Data for processing: Begin

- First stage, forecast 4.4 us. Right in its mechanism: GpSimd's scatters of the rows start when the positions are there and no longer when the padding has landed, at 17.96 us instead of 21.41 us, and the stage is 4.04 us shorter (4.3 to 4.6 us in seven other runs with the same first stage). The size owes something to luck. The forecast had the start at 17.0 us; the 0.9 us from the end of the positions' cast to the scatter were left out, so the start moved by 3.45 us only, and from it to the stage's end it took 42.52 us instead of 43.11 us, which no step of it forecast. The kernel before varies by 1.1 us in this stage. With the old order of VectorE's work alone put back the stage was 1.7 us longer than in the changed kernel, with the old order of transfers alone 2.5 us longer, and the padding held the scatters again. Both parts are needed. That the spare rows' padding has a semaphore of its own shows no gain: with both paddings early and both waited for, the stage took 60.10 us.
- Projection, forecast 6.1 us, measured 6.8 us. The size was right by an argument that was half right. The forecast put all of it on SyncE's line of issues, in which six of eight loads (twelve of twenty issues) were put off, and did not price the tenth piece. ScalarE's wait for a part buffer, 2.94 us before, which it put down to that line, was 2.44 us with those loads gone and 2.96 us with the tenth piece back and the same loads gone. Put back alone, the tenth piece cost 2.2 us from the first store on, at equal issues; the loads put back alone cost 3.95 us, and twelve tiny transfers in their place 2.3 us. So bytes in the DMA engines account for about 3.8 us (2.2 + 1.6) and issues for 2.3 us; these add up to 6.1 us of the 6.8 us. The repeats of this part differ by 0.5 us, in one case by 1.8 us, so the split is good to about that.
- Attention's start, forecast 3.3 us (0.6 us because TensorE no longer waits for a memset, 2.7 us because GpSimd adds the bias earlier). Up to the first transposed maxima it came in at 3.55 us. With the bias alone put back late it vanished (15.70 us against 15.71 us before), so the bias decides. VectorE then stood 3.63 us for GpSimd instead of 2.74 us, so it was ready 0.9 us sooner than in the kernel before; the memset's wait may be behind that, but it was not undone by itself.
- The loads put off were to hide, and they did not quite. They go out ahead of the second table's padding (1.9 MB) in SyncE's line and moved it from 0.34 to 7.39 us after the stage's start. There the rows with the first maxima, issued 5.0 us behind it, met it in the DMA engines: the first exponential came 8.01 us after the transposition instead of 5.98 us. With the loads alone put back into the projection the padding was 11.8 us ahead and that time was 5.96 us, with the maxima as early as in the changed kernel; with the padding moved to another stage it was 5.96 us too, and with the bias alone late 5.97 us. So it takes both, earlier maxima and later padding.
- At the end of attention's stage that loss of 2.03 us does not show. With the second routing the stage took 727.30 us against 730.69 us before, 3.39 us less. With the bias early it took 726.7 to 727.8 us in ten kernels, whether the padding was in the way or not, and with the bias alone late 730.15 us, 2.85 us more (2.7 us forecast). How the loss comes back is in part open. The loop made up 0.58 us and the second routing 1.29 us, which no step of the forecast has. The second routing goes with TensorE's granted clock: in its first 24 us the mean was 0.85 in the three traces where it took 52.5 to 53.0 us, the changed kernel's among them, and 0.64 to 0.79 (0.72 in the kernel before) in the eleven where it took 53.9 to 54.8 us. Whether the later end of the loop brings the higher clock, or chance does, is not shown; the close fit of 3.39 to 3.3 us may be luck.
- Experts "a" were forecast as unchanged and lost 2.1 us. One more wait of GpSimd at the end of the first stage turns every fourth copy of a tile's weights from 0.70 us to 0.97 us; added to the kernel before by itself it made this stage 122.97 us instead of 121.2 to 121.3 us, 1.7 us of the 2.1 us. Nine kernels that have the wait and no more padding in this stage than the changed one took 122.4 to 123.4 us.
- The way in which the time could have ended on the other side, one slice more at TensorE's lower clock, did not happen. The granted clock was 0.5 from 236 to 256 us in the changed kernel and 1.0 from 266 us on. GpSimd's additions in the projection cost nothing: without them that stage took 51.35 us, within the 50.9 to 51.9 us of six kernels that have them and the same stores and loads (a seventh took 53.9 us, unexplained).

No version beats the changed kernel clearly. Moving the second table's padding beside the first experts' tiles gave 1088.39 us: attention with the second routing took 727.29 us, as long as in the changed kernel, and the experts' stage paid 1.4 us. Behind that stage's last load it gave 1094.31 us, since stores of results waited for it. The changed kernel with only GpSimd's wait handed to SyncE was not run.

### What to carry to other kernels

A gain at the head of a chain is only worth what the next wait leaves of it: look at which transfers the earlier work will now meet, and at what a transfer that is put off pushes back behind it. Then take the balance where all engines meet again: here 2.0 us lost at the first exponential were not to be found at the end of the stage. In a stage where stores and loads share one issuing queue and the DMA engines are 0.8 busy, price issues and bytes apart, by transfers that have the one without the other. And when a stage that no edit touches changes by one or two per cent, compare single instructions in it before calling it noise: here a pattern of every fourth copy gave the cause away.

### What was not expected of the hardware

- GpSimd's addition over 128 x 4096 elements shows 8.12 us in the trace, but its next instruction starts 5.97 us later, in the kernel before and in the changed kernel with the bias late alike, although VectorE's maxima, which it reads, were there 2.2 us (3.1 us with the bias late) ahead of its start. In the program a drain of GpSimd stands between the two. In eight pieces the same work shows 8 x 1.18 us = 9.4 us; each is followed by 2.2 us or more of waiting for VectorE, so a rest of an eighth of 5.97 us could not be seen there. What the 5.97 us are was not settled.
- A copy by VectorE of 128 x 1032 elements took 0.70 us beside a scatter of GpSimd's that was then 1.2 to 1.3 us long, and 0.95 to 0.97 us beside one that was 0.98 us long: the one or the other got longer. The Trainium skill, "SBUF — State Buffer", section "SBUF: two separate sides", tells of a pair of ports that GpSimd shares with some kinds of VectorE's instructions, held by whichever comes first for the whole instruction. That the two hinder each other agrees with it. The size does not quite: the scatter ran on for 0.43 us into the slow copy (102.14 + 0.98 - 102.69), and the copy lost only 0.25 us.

Data for processing: End

[Task requirements] The first line of the data, the line with "- Projection, forecast", and all lines in between are to be copied exactly. Leave out everything else.

[Output below]
- First stage, forecast 4.4 us. Right in its mechanism: GpSimd's scatters of the rows start when the positions are there and no longer when the padding has landed, at 17.96 us instead of 21.41 us, and the stage is 4.04 us shorter (4.3 to 4.6 us in seven other runs with the same first stage). The size owes something to luck. The forecast had the start at 17.0 us; the 0.9 us from the end of the positions' cast to the scatter were left out, so the start moved by 3.45 us only, and from it to the stage's end it took 42.52 us instead of 43.11 us, which no step of it forecast. The kernel before varies by 1.1 us in this stage. With the old order of VectorE's work alone put back the stage was 1.7 us longer than in the changed kernel, with the old order of transfers alone 2.5 us longer, and the padding held the scatters again. Both parts are needed. That the spare rows' padding has a semaphore of its own shows no gain: with both paddings early and both waited for, the stage took 60.10 us.
- Projection, forecast 6.1 us, measured 6.8 us. The size was right by an argument that was half right. The forecast put all of it on SyncE's line of issues, in which six of eight loads (twelve of twenty issues) were put off, and did not price the tenth piece. ScalarE's wait for a part buffer, 2.94 us before, which it put down to that line, was 2.44 us with those loads gone and 2.96 us with the tenth piece back and the same loads gone. Put back alone, the tenth piece cost 2.2 us from the first store on, at equal issues; the loads put back alone cost 3.95 us, and twelve tiny transfers in their place 2.3 us. So bytes in the DMA engines account for about 3.8 us (2.2 + 1.6) and issues for 2.3 us; these add up to 6.1 us of the 6.8 us. The repeats of this part differ by 0.5 us, in one case by 1.8 us, so the split is good to about that.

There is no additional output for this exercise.